Wartaniaga.com,Kandangan – Pemerintah Kabupaten Hulu Sungai Selatan (HSS) terus menunjukkan komitmennya dalam mengatasi persoalan banjir dan mendukung ketahanan pangan di wilayahnya.

Usai menghadiri Musyawarah Perencanaan Pembangunan (Musrenbang) Provinsi Kalimantan Selatan rombongan Pemkab HSS yang dipimpin Wakil Bupati H. Suriani langsung bergerak cepat dengan bertemu langsung kepala Kantor Balai Sungai Kalimantan III, Senin (5/5)
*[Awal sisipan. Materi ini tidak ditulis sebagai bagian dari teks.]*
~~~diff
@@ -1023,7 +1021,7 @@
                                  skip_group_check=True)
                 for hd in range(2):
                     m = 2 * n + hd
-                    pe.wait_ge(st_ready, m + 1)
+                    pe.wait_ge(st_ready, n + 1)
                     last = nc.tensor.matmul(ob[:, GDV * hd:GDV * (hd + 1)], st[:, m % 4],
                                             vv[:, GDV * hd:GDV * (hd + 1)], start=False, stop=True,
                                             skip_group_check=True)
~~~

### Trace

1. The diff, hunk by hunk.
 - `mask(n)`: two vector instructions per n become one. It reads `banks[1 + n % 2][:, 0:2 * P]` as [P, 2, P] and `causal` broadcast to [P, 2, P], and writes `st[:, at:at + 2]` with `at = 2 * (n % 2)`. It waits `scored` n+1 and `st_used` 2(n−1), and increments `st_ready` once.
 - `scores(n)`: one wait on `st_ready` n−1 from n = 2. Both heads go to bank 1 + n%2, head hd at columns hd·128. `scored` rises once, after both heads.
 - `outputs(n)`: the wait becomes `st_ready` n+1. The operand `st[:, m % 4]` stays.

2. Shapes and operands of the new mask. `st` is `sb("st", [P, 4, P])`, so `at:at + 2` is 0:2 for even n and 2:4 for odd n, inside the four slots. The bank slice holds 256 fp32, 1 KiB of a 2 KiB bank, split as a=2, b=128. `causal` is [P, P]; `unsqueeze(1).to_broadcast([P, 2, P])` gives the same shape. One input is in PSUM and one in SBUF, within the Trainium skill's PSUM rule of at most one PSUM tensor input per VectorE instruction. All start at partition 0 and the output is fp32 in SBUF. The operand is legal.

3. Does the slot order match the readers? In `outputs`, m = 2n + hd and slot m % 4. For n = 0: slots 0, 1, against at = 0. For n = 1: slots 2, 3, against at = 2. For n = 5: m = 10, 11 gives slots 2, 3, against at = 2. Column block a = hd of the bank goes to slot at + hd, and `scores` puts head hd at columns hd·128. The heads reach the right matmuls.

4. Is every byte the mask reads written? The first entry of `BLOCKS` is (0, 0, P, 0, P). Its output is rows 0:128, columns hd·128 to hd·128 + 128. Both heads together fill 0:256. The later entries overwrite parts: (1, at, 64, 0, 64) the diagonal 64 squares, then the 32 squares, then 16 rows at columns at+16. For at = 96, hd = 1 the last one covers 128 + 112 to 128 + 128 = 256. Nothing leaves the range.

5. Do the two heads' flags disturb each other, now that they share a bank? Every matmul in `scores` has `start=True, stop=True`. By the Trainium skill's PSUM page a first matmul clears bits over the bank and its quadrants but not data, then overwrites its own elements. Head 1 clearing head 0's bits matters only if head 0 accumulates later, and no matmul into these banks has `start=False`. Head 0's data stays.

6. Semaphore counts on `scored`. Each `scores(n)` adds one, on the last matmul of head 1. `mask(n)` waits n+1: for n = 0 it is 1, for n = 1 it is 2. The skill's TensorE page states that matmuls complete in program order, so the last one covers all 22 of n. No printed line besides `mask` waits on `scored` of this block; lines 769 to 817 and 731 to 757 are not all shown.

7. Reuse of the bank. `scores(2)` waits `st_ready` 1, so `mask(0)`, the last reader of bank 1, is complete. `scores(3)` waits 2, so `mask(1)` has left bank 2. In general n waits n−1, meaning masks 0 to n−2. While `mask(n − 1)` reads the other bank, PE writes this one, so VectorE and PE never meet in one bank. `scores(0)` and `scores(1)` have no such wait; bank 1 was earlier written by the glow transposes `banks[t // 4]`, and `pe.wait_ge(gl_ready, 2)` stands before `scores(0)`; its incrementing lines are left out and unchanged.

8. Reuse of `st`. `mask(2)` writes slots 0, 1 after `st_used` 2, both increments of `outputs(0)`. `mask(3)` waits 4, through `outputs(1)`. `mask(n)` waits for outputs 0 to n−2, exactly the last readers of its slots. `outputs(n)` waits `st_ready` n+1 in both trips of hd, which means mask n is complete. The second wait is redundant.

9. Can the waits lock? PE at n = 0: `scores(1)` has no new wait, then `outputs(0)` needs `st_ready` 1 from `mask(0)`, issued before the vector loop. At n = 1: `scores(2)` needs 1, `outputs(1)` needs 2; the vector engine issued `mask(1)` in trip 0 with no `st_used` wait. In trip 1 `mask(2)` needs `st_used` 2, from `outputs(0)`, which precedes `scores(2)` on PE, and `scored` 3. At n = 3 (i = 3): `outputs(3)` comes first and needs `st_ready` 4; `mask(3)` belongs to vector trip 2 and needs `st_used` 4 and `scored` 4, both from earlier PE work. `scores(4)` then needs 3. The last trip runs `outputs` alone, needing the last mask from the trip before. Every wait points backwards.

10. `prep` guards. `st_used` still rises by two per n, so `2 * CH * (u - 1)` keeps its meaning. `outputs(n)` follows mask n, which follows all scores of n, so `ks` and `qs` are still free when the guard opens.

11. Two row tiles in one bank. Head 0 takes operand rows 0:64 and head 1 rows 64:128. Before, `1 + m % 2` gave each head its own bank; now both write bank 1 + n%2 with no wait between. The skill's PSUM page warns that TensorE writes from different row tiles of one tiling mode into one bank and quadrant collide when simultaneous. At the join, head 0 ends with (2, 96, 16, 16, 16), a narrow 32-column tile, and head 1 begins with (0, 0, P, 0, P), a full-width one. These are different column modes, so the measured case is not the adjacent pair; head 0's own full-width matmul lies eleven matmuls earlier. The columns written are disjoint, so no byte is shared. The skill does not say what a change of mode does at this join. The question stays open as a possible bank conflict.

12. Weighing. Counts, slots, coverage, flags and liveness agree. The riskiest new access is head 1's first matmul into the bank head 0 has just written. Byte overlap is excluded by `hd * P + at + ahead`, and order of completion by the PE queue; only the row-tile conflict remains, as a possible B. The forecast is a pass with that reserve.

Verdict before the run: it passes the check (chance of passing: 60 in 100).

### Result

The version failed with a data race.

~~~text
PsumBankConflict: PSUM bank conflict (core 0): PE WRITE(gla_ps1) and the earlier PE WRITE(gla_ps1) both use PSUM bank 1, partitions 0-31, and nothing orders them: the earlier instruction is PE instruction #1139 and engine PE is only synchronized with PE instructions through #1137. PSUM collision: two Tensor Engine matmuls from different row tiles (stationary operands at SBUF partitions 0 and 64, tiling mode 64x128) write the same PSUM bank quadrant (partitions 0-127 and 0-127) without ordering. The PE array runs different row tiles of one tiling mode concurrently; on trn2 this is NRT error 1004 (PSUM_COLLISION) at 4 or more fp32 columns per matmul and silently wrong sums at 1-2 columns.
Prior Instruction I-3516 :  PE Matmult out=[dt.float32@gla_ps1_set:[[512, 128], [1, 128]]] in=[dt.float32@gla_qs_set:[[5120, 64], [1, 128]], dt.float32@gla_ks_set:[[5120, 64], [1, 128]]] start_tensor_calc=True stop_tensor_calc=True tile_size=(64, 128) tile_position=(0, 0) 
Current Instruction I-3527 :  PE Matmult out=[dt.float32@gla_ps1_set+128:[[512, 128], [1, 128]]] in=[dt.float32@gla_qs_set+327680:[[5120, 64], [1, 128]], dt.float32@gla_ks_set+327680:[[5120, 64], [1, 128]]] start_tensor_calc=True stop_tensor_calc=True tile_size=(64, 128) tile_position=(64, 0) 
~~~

Rombongan yang turut serta dalam kunjungan ini terdiri dari Kepala Bappelitbangda HSS M. Arlian Syahrial, Kepala Dinas Pekerjaan Umum dan Tata Ruang (PUTR) HSS Tedy Sutedjo, serta Kepala Dinas Pertanian HSS Muhammad Noor.

Wakil Bupati HSS H. Suriani menyampaikan bahwa kunjungan ini merupakan langkah serius pemerintah daerah dalam mengajukan permohonan pengerukan pada Sungai Amandit lama dan baru, termasuk masalah ganti rugi lahan disekitar Bendungan Amandit.

“Dampak dari pendangkalan sungai ini menyebabkan lahan pertanian di tiga kecamatan, yakni Kandangan, Kalumpang, dan Simpur, terdampak banjir,” ujarnya.

Langkah cepat ini diharapkan dapat mempercepat realisasi pengerukan, sehingga aktivitas pertanian warga bisa kembali berjalan normal dan mendukung ketahanan pangan di daerah.

Senada dengan itu, Kepala Dinas Pertanian HSS Muhammad Noor menegaskan pentingnya penanganan segera, agar lahan yang selama ini tergenang dapat kembali digunakan untuk menanam.

Ia juga menyoroti kendala lain yang masih menghambat, yakni persoalan ganti rugi lahan milik warga di sekitar Bendungan Amandit.

Menurutnya, masih ada warga yang menetapkan harga jual lahan di atas ketentuan. Balai Sungai meminta dukungan Pemkab HSS untuk memberikan pemahaman kepada masyarakat mengenai aturan ganti rugi yang berlaku.

“Kami akan berupaya memberikan pemahaman kepada masyarakat, karena bendungan ini manfaatnya sangat besar bagi sektor pertanian di HSS,” kata Muhammad Noor.

Dengan berbagai langkah ini, Pemkab HSS berharap pembangunan infrastruktur pengairan dan ketahanan pangan bisa berjalan beriringan demi kesejahteraan petani dan masyarakat.